キーワード:the 2016 Kumamoto Earthquake, Differential DEM Analysis, LiDAR, Image matching analysis

平成28年熊本地震に伴い,熊本県阿蘇地域では広域的地殻変動が観測された.本研究では阿蘇カルデラ地域の地表面変位を,航空レーザ計測地形データを用いた数値地形画像解析手法によって面的に計測した.その結果,阿蘇カルデラ内の北西側地域では,隆起傾向と共に北方向への水平変位が認められた.カルデラ内の南西側地域では,隆起傾向と共に南西方向への水平変位が認められた.また中央火口丘付近から西方のカルデラ縁にかけては,沈降傾向と共に西方への水平変位が認められた.さらに,カルデラ西端の立野付近においては,顕著な右横ずれの変位が認められると共に,カルデラ外輪山の山上に,東西方向の延長をもつホルストグラーベン状の地変が認められた.一方,阿蘇谷の低地では,傾斜方向に2~3m移動する長径短径1~2.5km程度の領域が局所的に認められた.

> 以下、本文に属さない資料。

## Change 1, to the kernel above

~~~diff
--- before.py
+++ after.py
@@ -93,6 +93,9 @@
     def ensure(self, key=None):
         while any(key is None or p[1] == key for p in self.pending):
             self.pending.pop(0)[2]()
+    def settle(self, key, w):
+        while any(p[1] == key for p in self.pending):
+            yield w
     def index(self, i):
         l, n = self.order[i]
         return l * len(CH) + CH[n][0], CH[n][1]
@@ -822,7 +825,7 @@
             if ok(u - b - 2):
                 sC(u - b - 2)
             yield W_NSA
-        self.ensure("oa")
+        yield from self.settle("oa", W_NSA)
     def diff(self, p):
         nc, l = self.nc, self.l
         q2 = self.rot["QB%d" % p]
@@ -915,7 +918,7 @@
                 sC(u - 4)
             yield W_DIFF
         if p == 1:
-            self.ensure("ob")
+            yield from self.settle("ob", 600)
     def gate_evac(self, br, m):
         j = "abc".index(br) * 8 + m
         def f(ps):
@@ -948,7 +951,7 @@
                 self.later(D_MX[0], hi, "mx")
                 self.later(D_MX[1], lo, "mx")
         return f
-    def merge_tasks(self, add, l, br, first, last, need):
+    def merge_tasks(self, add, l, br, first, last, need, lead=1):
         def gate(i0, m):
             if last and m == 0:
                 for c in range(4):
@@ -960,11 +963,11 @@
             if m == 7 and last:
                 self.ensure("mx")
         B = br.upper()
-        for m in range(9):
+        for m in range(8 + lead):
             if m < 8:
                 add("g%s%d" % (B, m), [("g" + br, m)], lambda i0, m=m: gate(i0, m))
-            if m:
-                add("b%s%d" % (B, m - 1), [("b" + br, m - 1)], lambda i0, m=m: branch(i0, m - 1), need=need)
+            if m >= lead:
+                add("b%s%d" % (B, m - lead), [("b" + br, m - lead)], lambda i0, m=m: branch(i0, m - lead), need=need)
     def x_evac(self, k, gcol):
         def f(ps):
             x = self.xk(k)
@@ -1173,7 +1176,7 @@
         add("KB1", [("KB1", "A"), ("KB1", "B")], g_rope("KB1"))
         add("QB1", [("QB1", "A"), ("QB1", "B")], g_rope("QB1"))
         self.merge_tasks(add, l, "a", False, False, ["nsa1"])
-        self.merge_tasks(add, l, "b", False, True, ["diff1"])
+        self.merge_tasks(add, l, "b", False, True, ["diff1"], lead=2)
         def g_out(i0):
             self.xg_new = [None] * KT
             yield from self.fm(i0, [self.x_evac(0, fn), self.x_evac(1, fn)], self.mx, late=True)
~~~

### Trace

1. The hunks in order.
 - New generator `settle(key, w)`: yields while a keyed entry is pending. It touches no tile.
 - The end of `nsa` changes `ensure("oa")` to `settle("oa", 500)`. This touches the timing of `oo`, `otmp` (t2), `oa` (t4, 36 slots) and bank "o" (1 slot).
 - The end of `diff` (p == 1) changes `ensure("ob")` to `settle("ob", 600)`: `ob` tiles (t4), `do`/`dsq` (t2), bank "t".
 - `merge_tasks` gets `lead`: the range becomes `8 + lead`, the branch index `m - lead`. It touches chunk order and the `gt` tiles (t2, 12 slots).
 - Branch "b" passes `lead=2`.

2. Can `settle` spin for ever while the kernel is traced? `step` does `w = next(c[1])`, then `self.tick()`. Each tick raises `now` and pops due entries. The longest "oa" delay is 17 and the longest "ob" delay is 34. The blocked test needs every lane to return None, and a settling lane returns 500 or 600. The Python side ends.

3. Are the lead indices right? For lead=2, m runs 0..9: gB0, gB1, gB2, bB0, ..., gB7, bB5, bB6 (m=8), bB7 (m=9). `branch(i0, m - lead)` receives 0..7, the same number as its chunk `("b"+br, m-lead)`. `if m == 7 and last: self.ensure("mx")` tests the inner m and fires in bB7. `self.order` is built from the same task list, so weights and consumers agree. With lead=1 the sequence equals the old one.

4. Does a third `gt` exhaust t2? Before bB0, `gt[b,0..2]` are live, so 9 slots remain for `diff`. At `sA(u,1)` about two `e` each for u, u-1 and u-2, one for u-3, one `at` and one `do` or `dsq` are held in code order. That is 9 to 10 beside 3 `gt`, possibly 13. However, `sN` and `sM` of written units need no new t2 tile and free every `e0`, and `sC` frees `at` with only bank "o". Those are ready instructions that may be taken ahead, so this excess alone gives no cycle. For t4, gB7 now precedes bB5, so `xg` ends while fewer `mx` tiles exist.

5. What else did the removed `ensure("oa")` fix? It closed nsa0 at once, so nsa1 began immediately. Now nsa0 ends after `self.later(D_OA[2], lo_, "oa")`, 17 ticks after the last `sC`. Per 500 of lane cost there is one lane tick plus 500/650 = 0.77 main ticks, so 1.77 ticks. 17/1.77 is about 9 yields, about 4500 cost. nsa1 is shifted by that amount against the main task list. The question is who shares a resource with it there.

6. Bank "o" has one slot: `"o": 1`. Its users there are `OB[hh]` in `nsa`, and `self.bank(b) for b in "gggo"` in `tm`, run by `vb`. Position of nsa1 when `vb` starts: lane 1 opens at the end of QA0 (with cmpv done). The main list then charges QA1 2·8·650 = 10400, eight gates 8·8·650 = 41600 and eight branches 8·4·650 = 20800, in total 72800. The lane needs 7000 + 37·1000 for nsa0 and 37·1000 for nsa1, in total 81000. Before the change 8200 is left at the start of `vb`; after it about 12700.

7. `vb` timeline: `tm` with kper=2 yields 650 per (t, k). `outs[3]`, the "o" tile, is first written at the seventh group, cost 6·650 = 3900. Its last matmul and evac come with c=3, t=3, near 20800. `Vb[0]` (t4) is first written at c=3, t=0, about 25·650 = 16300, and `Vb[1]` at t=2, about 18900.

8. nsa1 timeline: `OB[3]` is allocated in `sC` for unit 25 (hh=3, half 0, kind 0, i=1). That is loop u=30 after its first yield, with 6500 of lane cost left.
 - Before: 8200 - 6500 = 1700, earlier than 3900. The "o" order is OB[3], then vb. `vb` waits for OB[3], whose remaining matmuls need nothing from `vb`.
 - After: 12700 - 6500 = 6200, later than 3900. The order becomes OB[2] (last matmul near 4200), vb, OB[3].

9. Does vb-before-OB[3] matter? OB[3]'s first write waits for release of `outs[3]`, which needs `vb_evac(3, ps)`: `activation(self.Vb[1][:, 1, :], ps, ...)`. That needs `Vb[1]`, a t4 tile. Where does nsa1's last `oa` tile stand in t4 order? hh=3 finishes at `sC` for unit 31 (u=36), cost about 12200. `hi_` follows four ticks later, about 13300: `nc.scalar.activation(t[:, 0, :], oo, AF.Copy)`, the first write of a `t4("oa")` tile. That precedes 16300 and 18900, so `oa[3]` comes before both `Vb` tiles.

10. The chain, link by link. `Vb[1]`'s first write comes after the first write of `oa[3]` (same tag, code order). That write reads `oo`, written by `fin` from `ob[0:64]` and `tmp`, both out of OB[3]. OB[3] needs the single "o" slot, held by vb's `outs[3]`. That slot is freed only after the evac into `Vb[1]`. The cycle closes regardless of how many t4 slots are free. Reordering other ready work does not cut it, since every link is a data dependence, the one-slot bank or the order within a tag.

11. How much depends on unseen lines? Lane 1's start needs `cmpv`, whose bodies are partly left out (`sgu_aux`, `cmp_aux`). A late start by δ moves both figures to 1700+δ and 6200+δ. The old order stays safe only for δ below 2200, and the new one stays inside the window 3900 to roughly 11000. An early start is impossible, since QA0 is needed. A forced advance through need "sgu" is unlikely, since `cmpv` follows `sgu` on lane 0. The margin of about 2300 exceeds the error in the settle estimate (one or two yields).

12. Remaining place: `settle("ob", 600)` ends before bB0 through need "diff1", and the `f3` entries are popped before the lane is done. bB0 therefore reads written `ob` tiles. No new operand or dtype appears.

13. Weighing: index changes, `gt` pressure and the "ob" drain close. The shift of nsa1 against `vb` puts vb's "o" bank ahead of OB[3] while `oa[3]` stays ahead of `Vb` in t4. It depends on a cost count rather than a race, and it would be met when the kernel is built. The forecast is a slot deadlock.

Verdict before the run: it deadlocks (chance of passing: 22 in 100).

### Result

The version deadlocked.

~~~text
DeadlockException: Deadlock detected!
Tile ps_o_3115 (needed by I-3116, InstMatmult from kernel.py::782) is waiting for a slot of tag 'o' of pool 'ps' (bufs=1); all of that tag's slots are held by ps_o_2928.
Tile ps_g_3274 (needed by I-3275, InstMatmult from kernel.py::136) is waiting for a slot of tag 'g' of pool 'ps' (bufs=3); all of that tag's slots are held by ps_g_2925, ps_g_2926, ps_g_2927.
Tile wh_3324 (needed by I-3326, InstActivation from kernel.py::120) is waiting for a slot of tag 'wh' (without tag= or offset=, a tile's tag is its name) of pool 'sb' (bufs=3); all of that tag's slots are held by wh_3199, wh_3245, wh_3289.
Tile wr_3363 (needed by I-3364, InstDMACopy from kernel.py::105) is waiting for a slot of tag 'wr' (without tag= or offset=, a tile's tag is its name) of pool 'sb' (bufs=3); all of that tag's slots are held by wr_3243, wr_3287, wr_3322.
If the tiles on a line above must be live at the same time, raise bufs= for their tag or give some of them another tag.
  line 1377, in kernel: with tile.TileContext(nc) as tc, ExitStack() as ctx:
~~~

 阿蘇カルデラ西方に位置する布田川断層帯から断続する地表部の右横ずれを示す亀裂は,カルデラ内の黒川左岸河陽付近から北東方向約3㎞付近まで確認されている.本研究の解析結果から,地表面変位の向きが系統的に変化する幅広い境界が,さらにその北東側延長のカルデラ縁付近まで連続していることがわかった.